What Is a Legacy System?
In simplest terms, a legacy system or legacy application is an outdated piece of software you use for a crucial business process. In most cases, this software was state-of-art at the time you got it and offered a lot of innovative features that improved a process.
As time goes by, though, new systems came along that offered better features or a more robust feature set that would benefit your business. Even worse, the system can’t handle new types of files that have become industry standard.
Unfortunately, the old piece of software is so critical to maintaining a business process that you don’t dare try to replace it. You worry that even the attempt would cripple your business during the changeover process. It’s estimated that the average retailer spends 58% of their IT budget on maintaining legacy systems.
Even worse, these systems often lack any kind of support from the company that originally developed them. For example, you don’t get security updates for the software. That can leave your company vulnerable to hackers that know about exploits in the software found after the developers stopped offering support.
In some cases, dependence on that software can make it difficult to grow your business.
The rise of cloud computing with its cloud-based applications and even cloud-based infrastructure has made the problem of legacy systems even more relevant.
Many legacy systems aren’t designed with the cloud in mind. You can’t simply dump the old software onto a server and expect that it will work, even if the server offers solid virtualization.
Most software is built around certain kinds of hardware architectures. The older the software, the less likely it is that it will function properly on modern hardware. So, instead of a smooth transition, the software will likely throw up error after error if it runs at all.
Businesses run into similar problems trying to get legacy systems to integrate with modern business software. Think in terms of analytics systems, enterprise resource planning, and customer relationship management systems.
Given how important these kinds of systems are to business decision-making, a lack of integration can become a strategic weakness.
What is Legacy Modernization?
It’s important to know that legacy modernization isn’t a single process or approach. Rather, it’s something of a catch-all term for a set of processes that let businesses make those legacy systems more useful or provide an alternative.
Let’s look at some of the considerations and options involved.
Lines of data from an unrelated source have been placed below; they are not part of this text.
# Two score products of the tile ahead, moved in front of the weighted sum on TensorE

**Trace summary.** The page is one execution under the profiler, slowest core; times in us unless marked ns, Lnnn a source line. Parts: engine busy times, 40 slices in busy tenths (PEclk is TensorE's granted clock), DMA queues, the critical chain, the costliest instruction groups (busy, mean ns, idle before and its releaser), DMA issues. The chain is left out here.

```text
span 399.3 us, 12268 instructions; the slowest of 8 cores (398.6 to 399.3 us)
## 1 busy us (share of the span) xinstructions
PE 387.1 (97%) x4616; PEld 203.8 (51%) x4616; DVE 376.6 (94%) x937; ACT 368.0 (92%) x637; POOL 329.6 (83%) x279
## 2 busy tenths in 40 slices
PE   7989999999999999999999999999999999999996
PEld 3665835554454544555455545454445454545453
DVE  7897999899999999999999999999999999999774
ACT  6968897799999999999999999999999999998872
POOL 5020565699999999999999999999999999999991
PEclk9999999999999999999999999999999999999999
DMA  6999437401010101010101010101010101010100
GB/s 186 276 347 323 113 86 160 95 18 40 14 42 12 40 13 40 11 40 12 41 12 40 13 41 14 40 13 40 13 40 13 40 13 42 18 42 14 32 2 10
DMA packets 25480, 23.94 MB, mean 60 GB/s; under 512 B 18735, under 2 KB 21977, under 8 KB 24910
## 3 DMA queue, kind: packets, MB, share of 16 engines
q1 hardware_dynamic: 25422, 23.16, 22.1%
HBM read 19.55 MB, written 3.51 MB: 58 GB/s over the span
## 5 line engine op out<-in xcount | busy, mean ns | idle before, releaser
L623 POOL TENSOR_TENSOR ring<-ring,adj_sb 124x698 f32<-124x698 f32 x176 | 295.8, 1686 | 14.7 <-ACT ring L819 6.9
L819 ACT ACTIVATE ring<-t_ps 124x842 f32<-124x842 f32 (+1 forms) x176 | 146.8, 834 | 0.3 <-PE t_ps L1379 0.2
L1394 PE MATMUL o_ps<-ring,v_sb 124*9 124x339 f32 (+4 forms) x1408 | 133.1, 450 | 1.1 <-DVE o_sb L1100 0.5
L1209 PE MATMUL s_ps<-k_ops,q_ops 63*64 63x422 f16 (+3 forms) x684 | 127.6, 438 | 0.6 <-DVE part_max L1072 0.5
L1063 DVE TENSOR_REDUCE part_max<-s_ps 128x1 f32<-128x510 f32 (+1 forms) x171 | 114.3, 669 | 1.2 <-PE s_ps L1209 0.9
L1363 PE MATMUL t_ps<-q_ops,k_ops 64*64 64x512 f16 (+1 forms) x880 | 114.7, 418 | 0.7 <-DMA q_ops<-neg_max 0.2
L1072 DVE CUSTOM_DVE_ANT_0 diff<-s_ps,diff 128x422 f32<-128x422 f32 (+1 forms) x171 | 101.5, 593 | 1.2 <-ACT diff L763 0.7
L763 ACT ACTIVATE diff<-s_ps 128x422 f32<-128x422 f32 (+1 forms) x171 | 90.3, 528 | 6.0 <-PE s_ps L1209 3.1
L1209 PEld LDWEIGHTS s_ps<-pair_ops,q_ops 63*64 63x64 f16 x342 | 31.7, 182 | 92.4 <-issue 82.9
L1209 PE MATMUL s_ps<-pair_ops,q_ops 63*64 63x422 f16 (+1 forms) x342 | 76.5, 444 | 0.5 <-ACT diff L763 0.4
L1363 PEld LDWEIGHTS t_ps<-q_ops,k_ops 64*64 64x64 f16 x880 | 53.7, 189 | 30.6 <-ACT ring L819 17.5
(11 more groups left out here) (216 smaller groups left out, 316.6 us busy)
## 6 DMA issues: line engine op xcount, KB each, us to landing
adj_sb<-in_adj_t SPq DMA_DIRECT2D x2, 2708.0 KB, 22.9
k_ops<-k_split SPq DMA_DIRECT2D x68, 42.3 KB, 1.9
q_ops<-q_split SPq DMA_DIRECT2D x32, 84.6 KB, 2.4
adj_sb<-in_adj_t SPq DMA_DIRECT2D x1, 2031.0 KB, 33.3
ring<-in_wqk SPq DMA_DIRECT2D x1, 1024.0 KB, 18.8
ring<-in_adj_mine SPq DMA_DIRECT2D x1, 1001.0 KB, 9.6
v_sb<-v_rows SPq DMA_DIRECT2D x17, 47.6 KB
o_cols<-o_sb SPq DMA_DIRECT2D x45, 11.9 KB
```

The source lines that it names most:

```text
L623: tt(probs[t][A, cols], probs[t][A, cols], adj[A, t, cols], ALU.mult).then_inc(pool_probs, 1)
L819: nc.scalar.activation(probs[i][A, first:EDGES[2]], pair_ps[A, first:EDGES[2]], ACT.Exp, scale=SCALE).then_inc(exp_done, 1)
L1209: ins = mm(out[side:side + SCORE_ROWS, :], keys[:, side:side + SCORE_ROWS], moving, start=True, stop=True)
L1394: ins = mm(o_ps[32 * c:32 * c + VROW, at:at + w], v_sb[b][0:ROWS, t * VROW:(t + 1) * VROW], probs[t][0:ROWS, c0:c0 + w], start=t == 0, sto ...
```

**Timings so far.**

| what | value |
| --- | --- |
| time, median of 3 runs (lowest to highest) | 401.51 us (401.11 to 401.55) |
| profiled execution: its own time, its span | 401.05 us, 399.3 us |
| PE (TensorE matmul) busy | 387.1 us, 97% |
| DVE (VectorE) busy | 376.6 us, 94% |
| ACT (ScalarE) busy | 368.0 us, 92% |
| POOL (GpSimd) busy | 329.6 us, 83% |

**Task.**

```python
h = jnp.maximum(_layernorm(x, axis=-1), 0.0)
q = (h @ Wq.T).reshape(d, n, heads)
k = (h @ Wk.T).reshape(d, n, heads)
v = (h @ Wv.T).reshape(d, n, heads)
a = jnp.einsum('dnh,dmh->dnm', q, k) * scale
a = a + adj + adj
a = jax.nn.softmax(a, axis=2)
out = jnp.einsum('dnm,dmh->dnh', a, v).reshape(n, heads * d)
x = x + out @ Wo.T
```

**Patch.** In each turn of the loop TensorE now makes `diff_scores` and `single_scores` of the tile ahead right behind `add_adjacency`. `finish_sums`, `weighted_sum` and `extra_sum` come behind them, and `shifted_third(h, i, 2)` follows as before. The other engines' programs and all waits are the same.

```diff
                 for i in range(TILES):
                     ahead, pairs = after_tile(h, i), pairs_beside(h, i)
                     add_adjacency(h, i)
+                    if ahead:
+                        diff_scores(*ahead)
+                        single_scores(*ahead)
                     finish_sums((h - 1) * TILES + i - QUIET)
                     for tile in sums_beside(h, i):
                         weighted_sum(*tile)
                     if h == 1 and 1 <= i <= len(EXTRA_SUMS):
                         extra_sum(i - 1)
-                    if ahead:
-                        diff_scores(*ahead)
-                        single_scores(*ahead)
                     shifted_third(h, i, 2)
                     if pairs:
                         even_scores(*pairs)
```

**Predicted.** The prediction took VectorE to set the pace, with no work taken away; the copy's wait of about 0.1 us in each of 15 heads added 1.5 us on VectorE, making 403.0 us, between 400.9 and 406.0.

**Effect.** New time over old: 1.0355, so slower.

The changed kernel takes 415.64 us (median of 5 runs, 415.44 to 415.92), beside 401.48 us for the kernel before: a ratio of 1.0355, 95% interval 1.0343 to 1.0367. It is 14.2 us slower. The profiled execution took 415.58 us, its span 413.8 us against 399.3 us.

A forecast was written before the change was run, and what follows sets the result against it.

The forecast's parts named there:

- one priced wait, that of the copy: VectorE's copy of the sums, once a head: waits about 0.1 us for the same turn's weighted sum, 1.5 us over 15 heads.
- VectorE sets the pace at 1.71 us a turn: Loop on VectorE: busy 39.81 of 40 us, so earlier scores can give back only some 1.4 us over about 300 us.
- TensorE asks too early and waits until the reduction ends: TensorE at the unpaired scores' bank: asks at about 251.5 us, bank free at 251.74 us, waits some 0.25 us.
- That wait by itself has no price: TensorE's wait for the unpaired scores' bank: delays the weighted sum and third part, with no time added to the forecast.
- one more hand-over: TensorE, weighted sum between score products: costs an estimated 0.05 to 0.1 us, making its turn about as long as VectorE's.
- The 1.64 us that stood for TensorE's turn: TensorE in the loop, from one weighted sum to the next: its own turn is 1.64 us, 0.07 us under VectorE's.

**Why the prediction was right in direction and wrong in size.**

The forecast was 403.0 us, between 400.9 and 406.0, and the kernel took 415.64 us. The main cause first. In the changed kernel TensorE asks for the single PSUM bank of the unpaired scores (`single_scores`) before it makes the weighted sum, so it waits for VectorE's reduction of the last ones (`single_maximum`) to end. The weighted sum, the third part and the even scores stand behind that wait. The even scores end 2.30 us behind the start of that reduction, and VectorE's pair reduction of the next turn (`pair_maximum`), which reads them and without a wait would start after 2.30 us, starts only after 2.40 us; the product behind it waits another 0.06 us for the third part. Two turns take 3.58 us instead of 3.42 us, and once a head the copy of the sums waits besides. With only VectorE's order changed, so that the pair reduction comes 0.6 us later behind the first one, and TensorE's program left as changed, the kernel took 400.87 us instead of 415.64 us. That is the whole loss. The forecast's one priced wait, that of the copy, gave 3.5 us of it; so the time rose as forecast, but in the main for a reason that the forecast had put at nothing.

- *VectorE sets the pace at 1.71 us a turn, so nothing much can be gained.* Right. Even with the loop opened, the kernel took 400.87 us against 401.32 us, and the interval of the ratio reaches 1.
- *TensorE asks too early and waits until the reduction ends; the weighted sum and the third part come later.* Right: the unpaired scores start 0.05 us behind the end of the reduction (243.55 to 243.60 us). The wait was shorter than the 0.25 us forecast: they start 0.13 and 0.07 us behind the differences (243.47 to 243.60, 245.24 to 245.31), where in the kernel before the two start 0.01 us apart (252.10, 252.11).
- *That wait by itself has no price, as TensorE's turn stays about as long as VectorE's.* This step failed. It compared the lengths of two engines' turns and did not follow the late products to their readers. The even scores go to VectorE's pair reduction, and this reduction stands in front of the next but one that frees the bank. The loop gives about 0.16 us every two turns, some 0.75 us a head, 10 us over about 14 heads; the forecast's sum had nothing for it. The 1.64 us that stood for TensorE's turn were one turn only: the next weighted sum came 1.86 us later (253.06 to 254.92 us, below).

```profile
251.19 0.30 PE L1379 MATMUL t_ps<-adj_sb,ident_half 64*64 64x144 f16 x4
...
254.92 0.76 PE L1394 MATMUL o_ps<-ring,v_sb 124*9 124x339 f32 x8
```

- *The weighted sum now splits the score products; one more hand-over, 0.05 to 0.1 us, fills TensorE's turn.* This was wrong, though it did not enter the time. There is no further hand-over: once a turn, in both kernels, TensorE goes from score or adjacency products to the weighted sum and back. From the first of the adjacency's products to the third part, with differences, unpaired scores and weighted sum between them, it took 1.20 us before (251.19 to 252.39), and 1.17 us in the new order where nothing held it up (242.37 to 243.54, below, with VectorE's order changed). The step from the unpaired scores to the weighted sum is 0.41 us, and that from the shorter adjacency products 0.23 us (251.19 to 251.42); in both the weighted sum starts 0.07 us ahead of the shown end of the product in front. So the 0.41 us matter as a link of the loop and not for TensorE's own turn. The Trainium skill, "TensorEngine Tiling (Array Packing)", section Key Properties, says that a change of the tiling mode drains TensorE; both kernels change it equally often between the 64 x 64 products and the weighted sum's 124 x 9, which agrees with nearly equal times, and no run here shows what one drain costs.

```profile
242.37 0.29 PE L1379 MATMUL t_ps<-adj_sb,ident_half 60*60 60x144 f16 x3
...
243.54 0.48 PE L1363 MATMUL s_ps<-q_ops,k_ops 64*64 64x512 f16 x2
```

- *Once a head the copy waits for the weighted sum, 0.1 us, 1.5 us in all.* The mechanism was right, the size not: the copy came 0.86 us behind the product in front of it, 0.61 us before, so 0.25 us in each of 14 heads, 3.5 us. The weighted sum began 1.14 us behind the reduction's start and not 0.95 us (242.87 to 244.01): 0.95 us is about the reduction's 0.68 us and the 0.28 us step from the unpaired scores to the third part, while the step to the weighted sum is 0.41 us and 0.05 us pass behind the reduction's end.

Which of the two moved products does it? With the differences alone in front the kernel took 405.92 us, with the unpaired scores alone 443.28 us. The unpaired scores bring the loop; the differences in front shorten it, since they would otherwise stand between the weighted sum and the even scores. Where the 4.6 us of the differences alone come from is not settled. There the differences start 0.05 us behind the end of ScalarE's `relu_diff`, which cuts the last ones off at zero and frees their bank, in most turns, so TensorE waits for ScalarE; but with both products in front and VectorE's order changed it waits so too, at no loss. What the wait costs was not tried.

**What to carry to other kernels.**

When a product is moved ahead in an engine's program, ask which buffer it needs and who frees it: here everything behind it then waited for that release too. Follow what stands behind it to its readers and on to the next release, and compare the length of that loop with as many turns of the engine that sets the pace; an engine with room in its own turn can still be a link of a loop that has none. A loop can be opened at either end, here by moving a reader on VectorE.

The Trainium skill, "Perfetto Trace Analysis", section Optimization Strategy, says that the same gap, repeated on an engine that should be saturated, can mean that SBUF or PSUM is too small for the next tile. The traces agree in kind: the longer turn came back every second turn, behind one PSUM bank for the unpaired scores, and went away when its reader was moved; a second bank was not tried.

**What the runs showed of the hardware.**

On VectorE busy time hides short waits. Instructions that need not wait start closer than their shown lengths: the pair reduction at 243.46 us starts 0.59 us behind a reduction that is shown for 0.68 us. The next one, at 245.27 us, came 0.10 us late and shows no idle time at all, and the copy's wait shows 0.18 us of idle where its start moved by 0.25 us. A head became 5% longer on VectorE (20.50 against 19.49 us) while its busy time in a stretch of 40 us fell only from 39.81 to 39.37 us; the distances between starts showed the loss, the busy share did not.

There are several crucial considerations a business must take into account when choosing a modernization strategy. Some of the main points are:
Take complexity as an example. The business must weigh the difficulty in implementing a given strategy.
Writing custom software that lets the legacy system provide data or receive data from other systems may sound complex on the surface. Yet, the complexity of that may well pale in comparison to the prospect of rewriting the code to work on new hardware architecture.
Not surprisingly, increases in complexity often signal increased risks and costs.
Businesses must also weigh which modernization option will preserve the functionality of the legacy system. There is no point in modernization if the effort will cripple key features of the software.
Legacy Modernization Approaches
There is no single correct approach to legacy modernization. There are, however, seven main approaches that a business can employ. Let’s take a brief look at each.
Encapsulation is a kind of trick that comes out of object-oriented programming. Basically, you put the original program in a kind of bubble that lets the business access the data or features using an API. That lets the business move critical information out into modern applications.
In some instances, all other options become prohibitively expensive, complex, or expensive. In that situation, abandoning the old software and moving to a new system becomes the best option.
Rehosting means deploying the software, as is, in a new environment. That might mean in the cloud or simply on modern hardware. This only works if the software can function properly in the new environment without changes.
Many legacy systems run on outdated platforms, such as a Unix system or even a COBOL system. Replatforming means moving that software onto a contemporary platform, such as Windows, and making minor changes in the code to let it function on that platform.
The refactoring approach looks for ways to improve the existing code, typically in the backend. It does this without any meaningful changes to its feature set or functions.
The rewriting approach starts from ground zero and writes all new code. The end goal is a system that provides the exact same features and functions but does so on modern hardware.
Some businesses know that they will either close down operations or get acquired in the near future. In those cases, it makes more sense to stick with the existing system rather than spend the money on modernization.
The right strategy will depend on a business’s goals, IT infrastructure, and finances. Consulting with a legacy modernization company can also provide clarity.
Legacy Modernization and Your Business.
The longer a business sticks around, the more likely it will face problems with critical but outdated software. In those situations, the business must consider legacy modernization options.
Without modernization, the software will become less and less compatible with modern systems. That lack of compatibility will hamper crucial business decisions that rely on robust data exchange between its various systems.